И Ивана Григорьевича не удивляло, что слово «свобода» было на его губах, когда он студентом уходил в Сибирь, и что слово это жило, не исчезало из его головы и теперь.
Живет построенное Сталиным государство без свободы. Не ушла из рук партии созданная Сталиным мощь промышленности, Вооруженных Сил, карательных органов. Несвобода по-прежнему незыблемо торжествует от можа до можа. Не поколеблен закон всепроникающего театра, действует все та же система выборов, все так же окованы рабством рабочие союзы, все так же беспредельно несвободны и беспаспортны крестьяне, все так же талантливо трудится, шумит, жужжит в лакейских интеллигенция великой страны.
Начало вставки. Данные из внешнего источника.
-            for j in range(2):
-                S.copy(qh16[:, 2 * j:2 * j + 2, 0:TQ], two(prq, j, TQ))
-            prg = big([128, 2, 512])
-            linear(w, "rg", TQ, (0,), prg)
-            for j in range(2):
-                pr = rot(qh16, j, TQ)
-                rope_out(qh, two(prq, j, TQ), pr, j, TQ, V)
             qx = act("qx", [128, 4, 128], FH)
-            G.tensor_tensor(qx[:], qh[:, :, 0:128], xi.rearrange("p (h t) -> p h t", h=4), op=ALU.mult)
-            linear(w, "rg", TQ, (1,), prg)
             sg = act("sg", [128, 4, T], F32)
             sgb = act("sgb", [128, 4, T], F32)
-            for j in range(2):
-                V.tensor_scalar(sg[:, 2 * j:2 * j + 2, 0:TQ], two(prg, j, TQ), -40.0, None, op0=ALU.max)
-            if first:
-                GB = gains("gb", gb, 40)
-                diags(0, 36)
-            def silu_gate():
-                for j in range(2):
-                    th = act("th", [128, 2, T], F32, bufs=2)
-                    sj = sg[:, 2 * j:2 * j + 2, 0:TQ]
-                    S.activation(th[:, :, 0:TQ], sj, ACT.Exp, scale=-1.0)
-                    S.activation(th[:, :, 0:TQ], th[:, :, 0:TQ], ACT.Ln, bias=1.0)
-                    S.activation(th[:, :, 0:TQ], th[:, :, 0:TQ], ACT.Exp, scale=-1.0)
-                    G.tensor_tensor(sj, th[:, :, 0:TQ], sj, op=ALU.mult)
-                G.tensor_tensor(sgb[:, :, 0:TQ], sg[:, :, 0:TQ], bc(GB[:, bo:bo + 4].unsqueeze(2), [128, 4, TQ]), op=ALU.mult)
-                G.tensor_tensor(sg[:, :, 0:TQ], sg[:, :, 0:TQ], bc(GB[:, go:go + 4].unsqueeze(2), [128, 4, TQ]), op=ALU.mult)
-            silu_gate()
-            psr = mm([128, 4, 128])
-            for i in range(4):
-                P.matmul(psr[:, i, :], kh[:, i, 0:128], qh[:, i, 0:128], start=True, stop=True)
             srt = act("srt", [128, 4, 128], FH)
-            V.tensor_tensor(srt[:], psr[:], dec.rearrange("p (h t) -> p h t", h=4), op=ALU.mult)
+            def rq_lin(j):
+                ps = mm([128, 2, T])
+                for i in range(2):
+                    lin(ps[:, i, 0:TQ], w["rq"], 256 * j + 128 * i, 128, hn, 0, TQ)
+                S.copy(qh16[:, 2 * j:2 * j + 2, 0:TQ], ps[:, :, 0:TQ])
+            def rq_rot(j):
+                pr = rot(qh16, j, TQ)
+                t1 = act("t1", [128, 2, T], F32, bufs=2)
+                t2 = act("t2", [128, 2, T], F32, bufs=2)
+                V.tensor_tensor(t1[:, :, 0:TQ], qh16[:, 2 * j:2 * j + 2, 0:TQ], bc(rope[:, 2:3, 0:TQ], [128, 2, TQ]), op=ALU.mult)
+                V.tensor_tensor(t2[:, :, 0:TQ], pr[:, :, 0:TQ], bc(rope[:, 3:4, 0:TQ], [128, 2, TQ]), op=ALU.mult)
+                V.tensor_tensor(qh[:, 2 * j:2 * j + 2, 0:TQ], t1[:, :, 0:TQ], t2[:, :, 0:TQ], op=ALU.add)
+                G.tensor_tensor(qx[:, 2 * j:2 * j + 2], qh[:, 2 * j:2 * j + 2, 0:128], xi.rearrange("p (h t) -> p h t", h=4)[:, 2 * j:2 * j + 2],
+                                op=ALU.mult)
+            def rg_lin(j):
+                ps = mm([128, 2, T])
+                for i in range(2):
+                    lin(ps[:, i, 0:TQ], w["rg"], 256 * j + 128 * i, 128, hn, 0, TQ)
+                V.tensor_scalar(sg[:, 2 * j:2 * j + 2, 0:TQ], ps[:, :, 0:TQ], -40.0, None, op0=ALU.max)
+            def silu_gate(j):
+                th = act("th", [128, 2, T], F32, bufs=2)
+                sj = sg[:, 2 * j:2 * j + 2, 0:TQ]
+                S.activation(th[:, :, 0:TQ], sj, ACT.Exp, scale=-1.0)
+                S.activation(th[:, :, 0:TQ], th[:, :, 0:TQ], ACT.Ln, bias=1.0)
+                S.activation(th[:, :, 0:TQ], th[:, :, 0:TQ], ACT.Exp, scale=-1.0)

Все то же кнопочное управление державой, все та же неограниченная власть великого диспетчера.
Но, конечно, неминуемо многое и изменилось, не могло не измениться.
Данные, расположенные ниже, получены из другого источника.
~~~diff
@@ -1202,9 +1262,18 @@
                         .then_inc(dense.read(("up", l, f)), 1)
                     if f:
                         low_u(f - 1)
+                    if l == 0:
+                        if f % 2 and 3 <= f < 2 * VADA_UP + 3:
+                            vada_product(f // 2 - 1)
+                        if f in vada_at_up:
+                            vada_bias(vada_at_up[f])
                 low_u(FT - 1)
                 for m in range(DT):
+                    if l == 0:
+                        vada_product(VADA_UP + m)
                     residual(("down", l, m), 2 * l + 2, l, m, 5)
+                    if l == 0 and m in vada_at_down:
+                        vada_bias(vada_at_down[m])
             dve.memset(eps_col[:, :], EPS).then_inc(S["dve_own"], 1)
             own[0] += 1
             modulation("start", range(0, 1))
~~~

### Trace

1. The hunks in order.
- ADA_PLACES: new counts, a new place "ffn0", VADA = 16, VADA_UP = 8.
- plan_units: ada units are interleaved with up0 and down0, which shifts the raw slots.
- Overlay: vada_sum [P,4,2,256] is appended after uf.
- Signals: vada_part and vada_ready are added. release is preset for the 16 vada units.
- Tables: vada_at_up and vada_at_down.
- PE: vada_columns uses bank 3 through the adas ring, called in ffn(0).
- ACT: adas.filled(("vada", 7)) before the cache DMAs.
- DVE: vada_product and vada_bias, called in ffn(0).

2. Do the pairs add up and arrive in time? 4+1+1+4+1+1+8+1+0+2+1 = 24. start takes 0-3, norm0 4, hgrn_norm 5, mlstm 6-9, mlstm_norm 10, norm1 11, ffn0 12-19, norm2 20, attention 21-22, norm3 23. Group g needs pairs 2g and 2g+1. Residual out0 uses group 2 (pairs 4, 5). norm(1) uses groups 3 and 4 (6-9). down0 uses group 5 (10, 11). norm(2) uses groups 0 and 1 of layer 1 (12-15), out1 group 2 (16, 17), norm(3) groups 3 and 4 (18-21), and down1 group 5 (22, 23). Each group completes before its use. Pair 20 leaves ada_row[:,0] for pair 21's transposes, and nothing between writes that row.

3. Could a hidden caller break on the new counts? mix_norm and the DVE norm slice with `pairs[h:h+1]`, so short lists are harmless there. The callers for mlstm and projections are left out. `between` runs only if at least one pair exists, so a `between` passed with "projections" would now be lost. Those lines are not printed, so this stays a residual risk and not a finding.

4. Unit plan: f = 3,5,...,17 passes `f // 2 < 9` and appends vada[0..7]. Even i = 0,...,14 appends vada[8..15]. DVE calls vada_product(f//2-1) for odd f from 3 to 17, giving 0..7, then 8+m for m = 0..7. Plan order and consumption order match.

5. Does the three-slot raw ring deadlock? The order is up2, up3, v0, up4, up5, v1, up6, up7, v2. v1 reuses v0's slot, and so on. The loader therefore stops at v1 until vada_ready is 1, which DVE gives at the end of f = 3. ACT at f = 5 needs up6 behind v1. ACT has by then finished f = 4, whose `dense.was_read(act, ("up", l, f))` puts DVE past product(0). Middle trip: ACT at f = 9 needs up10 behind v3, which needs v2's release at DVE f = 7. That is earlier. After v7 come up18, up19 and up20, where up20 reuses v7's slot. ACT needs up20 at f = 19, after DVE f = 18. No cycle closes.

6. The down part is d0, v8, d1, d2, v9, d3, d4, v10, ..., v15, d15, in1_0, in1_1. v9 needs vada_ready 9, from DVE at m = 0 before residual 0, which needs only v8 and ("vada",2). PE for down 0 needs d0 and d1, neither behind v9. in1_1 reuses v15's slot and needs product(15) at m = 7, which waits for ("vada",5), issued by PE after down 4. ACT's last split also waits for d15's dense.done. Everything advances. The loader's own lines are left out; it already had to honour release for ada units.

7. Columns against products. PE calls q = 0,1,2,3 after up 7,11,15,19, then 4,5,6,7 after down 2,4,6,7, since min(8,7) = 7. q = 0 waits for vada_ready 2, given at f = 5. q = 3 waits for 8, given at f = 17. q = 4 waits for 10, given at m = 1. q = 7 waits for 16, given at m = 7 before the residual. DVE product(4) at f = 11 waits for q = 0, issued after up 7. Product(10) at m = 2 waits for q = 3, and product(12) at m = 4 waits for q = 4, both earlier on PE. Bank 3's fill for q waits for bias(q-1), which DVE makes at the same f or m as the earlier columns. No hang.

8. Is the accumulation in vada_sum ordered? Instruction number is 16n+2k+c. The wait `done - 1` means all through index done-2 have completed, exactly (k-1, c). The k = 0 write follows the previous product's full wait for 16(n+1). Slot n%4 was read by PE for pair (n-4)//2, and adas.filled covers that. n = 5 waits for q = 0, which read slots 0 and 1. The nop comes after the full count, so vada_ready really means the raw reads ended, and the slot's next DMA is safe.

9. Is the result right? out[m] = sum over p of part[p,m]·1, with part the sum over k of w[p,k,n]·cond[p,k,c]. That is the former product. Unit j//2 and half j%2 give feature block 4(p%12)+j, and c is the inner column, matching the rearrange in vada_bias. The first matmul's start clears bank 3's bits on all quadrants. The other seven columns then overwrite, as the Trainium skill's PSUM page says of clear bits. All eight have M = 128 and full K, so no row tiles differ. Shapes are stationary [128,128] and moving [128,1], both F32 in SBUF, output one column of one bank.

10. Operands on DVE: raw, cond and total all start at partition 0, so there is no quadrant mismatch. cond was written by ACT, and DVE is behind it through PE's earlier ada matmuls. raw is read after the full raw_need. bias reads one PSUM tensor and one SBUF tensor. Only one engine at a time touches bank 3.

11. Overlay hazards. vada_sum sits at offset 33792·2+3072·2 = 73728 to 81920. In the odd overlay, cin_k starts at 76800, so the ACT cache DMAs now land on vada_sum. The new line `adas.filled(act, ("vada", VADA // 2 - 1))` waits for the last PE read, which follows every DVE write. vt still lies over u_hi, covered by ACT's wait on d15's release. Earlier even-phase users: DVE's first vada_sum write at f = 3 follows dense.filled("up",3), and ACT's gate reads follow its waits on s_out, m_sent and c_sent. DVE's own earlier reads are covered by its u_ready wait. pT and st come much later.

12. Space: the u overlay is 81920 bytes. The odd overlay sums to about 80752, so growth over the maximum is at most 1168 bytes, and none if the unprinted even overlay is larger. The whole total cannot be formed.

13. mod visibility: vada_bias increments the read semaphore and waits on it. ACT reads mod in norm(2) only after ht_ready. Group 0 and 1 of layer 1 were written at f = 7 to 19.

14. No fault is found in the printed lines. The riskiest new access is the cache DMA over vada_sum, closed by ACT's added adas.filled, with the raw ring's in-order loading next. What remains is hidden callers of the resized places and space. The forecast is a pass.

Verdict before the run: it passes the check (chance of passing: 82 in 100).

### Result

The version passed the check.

Государство без свободы вступило в свой третий этап. Его заложил Ленин. Его построил Сталин. И вот наступил третий этап — государство без свободы построено, как говорят строители, введено в эксплуатацию.
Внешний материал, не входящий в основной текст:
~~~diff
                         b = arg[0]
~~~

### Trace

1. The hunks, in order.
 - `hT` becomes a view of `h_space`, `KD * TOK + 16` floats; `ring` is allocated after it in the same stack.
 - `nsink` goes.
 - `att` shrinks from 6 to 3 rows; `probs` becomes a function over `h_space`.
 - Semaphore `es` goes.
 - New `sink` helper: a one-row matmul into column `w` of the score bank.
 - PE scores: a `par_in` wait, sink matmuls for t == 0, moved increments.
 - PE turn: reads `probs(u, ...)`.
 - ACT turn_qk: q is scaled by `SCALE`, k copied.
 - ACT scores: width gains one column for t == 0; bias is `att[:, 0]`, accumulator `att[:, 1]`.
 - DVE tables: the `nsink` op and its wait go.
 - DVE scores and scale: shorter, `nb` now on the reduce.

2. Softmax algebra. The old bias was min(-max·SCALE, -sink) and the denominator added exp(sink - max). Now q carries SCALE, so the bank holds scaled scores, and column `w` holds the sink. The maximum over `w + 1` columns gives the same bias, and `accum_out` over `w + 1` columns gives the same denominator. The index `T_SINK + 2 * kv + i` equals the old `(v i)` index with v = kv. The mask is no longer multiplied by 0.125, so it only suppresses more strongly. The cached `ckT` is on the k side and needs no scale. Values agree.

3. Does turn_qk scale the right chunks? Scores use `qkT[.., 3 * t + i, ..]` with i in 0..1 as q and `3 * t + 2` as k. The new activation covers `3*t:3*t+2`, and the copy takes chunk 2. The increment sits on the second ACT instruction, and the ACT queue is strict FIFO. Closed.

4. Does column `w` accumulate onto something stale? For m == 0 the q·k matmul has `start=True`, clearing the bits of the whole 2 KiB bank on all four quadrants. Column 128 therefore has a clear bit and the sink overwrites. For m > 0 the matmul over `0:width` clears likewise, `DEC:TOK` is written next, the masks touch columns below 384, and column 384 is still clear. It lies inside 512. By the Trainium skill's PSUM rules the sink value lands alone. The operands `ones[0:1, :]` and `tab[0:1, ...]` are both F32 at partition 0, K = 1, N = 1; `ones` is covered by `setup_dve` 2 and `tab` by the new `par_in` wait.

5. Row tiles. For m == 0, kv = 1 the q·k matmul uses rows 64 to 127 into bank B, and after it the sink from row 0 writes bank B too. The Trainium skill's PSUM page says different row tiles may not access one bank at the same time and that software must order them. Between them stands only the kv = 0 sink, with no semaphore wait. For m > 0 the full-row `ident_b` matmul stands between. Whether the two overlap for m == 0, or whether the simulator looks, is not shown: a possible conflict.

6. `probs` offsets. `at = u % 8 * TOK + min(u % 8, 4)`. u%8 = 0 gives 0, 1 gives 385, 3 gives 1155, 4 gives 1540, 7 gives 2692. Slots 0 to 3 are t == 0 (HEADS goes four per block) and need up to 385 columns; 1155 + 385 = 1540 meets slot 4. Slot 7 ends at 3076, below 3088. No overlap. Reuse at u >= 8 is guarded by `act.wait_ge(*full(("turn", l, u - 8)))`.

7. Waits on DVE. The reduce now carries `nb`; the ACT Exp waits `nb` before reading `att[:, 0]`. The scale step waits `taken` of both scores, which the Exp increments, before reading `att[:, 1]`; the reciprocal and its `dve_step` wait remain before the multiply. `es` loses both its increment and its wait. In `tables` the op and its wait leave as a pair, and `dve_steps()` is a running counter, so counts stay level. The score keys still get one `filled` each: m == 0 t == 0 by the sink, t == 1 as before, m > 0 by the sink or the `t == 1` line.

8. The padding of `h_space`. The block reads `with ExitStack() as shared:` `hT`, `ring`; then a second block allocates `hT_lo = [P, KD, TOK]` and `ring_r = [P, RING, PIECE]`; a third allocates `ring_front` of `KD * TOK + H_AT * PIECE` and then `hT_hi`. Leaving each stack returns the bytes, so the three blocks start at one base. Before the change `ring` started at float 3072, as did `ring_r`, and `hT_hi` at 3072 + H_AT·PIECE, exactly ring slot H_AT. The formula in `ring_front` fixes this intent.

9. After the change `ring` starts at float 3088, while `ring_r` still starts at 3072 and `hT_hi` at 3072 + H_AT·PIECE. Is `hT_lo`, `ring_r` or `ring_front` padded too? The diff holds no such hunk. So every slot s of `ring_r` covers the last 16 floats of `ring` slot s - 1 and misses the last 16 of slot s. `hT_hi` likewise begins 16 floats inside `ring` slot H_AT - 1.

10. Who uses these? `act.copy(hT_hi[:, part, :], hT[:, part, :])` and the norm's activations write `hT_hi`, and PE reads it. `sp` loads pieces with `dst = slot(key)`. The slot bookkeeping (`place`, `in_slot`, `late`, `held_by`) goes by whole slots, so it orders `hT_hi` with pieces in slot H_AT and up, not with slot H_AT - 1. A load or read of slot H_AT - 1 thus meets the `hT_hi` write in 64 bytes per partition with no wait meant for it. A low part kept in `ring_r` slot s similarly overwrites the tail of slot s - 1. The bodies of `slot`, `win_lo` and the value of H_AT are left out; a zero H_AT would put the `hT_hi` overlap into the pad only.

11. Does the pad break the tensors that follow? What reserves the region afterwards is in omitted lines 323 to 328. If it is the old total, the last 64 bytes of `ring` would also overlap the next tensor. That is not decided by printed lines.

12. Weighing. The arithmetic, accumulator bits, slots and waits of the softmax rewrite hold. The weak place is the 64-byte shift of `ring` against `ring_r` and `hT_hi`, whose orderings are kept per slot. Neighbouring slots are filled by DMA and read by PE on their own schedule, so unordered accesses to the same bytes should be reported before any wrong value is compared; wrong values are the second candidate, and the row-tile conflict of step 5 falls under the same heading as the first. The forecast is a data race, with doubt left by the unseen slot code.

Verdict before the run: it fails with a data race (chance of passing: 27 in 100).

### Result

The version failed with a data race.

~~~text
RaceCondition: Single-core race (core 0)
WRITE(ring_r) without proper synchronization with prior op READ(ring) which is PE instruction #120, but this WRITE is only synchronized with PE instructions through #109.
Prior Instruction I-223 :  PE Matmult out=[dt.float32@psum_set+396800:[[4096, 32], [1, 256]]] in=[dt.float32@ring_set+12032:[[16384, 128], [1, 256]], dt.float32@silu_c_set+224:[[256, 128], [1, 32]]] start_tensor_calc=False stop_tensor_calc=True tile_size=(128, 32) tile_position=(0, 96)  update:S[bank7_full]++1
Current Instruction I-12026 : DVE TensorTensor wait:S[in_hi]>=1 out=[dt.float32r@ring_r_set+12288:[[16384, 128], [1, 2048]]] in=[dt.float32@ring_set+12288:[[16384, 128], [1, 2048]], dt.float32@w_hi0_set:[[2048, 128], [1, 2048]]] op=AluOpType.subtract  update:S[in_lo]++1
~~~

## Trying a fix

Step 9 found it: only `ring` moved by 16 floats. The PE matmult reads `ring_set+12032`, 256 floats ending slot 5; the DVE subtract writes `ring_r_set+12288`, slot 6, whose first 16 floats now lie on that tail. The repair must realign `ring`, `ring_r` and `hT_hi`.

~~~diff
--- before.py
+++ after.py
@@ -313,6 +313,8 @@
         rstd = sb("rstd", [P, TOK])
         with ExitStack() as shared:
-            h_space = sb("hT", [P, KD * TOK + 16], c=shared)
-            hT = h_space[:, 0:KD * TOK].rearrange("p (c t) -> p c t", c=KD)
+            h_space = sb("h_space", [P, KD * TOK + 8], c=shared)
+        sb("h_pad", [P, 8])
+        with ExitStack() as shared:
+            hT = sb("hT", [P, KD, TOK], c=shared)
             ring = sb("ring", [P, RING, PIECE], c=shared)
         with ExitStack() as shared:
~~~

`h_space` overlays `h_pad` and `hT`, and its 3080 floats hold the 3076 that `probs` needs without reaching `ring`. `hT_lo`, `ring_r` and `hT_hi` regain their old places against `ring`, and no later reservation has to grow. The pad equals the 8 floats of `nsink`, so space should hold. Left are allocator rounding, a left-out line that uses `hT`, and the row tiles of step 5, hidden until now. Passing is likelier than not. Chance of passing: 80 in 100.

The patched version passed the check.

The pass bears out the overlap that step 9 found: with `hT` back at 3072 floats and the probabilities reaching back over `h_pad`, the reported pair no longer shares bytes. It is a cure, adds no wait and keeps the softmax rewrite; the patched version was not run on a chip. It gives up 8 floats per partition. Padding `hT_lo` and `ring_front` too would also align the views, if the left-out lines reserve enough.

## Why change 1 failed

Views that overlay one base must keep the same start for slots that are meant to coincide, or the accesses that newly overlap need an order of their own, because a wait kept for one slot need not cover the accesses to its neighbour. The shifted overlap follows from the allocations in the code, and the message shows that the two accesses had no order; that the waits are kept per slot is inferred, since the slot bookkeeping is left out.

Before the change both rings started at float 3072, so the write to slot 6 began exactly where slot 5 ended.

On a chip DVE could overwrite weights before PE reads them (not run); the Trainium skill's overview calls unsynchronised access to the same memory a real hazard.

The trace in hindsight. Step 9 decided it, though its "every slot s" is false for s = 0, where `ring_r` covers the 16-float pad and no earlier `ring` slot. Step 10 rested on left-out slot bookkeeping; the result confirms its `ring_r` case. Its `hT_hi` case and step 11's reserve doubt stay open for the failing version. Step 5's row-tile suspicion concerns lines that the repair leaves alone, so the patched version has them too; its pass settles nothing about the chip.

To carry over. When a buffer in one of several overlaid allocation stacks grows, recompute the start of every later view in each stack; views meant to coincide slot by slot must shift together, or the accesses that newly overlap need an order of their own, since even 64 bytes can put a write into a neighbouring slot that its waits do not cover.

Многое, что было необходимо в период стройки, стало теперь ненужным. Прошла пора уничтожения старых домишек на строительной площадке, уничтожения, переселения, выселения жителей из разрушенных особняков, домиков, хибарок, домин.
Небоскреб заселен новыми жильцами. Конечно, немало оказалось в нем недоделок, но нет уже нужды постоянно пользоваться истребительными приемами великого прораба, старого хозяина.
Фундамент небоскреба — несвобода — по-прежнему незыблем.
Что же дальше будет? Так ли уж незыблем этот фундамент?
Прав ли Гегель — все ли действительное разумно? Действительно ли бесчеловечное? Разумно ли оно?
Сила народной революции, начавшейся в феврале 1917 года, была так велика, что даже диктаторское государство не смогло ее заглушить. И в то время, как государство ради себя лишь одного совершало свой ужасный и жестокий путь роста и накопления, оно, само того не ведая, в чреве своем таило свободу.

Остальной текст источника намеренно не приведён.